This skill scrapes sections of docs.snowflake.com and converts pages to organized Markdown files with frontmatter. It uses a local SQLite cache with a configurable expiration to avoid re-downloading unchanged pages. The spider depth and base path are configurable to control crawl scope and volume.

How this skill works

Run the scraper with an output directory and optional flags to set the base path and spider depth. The tool crawls allowed paths, follows links up to the specified depth, converts pages to Markdown, and stores metadata. A SQLite cache stores fetched pages for the configured expiration period to speed repeated runs and reduce load.
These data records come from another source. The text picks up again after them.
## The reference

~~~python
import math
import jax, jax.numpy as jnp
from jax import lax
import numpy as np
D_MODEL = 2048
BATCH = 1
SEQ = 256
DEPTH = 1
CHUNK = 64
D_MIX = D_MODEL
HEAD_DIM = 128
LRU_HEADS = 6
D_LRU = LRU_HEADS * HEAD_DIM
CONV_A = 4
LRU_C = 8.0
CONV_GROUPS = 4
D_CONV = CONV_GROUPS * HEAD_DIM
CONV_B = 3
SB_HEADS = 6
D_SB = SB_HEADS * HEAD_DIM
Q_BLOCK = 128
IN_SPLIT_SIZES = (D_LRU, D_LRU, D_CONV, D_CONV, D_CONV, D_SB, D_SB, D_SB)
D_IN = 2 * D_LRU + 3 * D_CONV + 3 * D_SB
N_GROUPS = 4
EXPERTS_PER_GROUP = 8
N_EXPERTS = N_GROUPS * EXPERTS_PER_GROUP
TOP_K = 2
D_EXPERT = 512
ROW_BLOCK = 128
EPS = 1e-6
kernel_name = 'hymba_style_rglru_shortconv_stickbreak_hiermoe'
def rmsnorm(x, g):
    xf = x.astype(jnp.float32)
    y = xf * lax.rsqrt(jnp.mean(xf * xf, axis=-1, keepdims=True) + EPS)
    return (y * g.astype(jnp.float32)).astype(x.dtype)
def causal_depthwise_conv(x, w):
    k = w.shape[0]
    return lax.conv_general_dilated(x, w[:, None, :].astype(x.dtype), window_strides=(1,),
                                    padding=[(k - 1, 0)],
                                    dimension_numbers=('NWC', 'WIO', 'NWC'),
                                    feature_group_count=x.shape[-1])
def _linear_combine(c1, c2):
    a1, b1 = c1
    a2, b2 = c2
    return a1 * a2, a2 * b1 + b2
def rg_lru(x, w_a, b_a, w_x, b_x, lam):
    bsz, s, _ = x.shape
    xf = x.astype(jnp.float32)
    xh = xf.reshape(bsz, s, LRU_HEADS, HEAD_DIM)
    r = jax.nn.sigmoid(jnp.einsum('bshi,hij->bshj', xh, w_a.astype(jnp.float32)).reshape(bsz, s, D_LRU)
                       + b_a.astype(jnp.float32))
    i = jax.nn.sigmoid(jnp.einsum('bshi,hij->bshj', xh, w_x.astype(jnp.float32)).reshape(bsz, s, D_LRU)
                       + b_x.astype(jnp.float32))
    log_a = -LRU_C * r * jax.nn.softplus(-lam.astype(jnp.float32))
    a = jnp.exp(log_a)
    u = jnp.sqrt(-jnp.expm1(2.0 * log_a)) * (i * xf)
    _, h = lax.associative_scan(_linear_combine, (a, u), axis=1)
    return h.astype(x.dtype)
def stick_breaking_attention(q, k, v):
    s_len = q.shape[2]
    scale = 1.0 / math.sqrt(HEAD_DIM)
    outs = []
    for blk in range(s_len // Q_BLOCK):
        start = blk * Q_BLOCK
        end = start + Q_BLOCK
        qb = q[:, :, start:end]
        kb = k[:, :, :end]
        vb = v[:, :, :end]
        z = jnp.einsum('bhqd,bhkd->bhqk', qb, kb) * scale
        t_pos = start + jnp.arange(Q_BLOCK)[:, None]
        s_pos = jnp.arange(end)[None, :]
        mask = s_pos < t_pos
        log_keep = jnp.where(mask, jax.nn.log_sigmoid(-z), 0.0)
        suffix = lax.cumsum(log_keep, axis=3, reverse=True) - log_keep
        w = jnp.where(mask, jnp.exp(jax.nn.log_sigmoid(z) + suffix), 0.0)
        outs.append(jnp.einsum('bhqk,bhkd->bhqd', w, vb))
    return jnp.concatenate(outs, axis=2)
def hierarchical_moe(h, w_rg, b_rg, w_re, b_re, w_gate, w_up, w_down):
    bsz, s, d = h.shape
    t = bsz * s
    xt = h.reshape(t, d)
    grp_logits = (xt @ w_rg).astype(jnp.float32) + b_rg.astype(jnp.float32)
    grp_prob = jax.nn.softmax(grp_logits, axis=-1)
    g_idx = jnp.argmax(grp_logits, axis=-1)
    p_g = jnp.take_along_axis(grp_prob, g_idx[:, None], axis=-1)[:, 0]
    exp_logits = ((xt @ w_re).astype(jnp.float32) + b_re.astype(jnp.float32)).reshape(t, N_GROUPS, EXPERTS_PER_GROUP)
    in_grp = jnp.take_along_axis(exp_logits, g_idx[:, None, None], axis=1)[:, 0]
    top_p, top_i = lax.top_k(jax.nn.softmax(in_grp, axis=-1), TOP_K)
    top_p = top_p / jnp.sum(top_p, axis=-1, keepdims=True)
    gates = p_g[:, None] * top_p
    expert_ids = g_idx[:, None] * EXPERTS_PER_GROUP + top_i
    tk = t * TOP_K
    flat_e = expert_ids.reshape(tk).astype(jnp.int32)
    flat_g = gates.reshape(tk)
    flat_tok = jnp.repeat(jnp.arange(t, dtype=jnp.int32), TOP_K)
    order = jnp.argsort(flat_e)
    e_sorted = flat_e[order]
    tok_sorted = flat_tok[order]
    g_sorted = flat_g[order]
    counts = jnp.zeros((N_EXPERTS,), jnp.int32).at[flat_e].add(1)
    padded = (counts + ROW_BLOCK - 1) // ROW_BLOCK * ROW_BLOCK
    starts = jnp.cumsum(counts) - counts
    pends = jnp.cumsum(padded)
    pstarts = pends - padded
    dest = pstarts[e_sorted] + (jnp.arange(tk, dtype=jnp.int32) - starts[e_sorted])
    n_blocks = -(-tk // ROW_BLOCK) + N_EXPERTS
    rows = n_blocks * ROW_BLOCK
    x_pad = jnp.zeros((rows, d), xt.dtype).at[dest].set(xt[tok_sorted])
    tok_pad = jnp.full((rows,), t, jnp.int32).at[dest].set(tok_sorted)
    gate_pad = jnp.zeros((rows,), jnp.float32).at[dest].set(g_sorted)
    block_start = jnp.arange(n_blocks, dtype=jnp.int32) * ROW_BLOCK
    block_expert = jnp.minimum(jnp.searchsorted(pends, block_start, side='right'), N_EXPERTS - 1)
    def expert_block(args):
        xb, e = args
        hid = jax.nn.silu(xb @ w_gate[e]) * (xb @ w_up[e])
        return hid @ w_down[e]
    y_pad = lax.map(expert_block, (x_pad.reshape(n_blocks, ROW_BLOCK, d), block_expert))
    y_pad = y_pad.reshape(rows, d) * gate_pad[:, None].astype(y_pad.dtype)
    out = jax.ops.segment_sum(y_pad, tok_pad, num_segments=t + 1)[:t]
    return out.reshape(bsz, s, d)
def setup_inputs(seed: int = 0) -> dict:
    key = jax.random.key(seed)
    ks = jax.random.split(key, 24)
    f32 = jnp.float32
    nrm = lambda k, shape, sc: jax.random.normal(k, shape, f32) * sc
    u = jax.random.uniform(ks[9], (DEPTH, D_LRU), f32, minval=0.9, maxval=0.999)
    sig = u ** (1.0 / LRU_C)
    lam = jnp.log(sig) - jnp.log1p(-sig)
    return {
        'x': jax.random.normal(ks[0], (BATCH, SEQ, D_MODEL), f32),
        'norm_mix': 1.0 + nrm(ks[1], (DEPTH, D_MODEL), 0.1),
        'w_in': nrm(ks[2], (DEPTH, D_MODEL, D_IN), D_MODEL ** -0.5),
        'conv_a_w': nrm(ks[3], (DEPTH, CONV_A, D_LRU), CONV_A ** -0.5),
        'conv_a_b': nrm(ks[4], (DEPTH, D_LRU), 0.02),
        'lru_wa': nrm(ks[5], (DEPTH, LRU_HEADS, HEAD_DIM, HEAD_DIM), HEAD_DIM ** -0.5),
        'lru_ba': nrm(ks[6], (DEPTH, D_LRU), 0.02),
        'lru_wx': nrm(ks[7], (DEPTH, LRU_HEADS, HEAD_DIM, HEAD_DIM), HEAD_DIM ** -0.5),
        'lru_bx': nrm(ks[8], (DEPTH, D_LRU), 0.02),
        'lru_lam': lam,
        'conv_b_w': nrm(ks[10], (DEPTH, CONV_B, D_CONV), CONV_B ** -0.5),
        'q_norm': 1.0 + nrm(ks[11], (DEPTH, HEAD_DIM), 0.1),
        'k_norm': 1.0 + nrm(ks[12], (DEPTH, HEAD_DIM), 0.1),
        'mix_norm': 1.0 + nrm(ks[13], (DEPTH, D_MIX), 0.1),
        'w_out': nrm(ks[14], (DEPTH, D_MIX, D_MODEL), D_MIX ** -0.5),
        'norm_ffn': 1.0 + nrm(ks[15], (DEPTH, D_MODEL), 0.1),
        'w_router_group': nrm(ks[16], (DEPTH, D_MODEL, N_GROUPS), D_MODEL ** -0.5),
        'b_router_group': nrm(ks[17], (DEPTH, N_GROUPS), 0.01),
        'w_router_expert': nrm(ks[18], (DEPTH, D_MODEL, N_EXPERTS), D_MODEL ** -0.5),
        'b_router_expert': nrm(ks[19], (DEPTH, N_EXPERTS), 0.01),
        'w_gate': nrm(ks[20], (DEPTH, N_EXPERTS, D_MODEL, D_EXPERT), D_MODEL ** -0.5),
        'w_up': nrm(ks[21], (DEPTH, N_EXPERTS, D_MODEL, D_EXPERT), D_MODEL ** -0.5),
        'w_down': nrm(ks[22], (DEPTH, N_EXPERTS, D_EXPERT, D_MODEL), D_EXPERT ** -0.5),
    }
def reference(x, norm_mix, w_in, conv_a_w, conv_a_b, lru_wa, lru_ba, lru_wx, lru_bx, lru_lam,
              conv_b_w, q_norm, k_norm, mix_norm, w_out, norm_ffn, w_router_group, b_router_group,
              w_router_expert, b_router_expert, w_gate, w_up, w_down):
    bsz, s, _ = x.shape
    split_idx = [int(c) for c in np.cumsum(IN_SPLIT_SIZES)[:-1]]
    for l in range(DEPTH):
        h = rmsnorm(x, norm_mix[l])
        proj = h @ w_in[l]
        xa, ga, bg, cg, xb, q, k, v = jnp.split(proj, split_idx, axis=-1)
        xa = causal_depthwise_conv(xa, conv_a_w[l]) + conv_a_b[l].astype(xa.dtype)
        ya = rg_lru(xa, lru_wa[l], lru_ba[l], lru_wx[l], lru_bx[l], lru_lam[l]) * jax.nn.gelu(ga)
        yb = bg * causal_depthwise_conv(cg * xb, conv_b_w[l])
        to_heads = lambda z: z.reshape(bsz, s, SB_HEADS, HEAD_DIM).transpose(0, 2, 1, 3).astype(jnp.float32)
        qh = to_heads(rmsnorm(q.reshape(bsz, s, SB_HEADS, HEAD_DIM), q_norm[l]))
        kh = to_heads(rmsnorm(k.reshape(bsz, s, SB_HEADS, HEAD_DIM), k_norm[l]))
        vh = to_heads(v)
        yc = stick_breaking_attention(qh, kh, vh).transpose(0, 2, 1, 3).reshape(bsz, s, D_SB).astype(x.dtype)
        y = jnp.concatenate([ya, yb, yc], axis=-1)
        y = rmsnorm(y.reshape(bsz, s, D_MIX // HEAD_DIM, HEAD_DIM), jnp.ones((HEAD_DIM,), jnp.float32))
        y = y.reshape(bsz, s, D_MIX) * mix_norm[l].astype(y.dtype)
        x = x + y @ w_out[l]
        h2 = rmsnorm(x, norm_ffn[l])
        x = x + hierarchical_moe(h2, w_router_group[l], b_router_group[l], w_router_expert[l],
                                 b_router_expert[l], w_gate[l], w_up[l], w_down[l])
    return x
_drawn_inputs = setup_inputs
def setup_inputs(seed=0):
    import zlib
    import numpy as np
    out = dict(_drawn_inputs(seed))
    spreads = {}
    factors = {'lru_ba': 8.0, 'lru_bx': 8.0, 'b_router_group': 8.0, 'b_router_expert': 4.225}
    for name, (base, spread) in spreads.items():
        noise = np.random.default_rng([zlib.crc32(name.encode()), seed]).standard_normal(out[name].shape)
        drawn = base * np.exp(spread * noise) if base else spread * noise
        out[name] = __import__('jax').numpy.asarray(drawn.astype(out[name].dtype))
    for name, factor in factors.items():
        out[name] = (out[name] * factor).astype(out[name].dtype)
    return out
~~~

Rate-limiting and thread settings control concurrency.

When to use it

  • When you need an offline, searchable copy of Snowflake documentation sections.
  • To build documentation sites, knowledge bases, or data platform playbooks from Snowflake docs.
  • When auditing or tracking changes to specific Snowflake docs over time.
  • To extract docs for inclusion in internal developer portals or training materials.

Best practices

  • Set --base-path to limit the crawl to only the documentation area you need.
  • Start with --spider-depth=0 or 1 to verify scope before increasing depth.
  • Use the --limit flag for testing large sections to avoid long runs.
  • Inspect and tune scraper_config.yaml for max threads and allowed paths to balance speed and site load.
  • Use --dry-run to preview which pages will be processed before writing files.
  • Remove the .cache directory only if you suspect cache corruption; otherwise rely on expiration_days to refresh content.

Example use cases

  • Export the SQL reference section to Markdown for integration into an internal docs site using --base-path="/en/sql-reference/".
  • Create a weekly snapshot of a migrations guide by running the scraper with caching and storing output in a version control repo.
  • Generate a trimmed, offline copy of admin and security docs by adjusting allowed_paths and spider depth.
  • Test new scraping rules on a small set using --limit and --dry-run before full extraction.

FAQ

How long are cached pages kept?

Cached pages expire after the configured expiration_days (default 7 days) in the scraper config.

How do I restrict the crawl to a small area?

Set --base-path to the desired docs path and lower --spider-depth to limit link traversal; the config allowed_paths also controls scope.

Can I preview actions without writing files?

Yes. Use --dry-run to see which URLs would be processed without creating output files.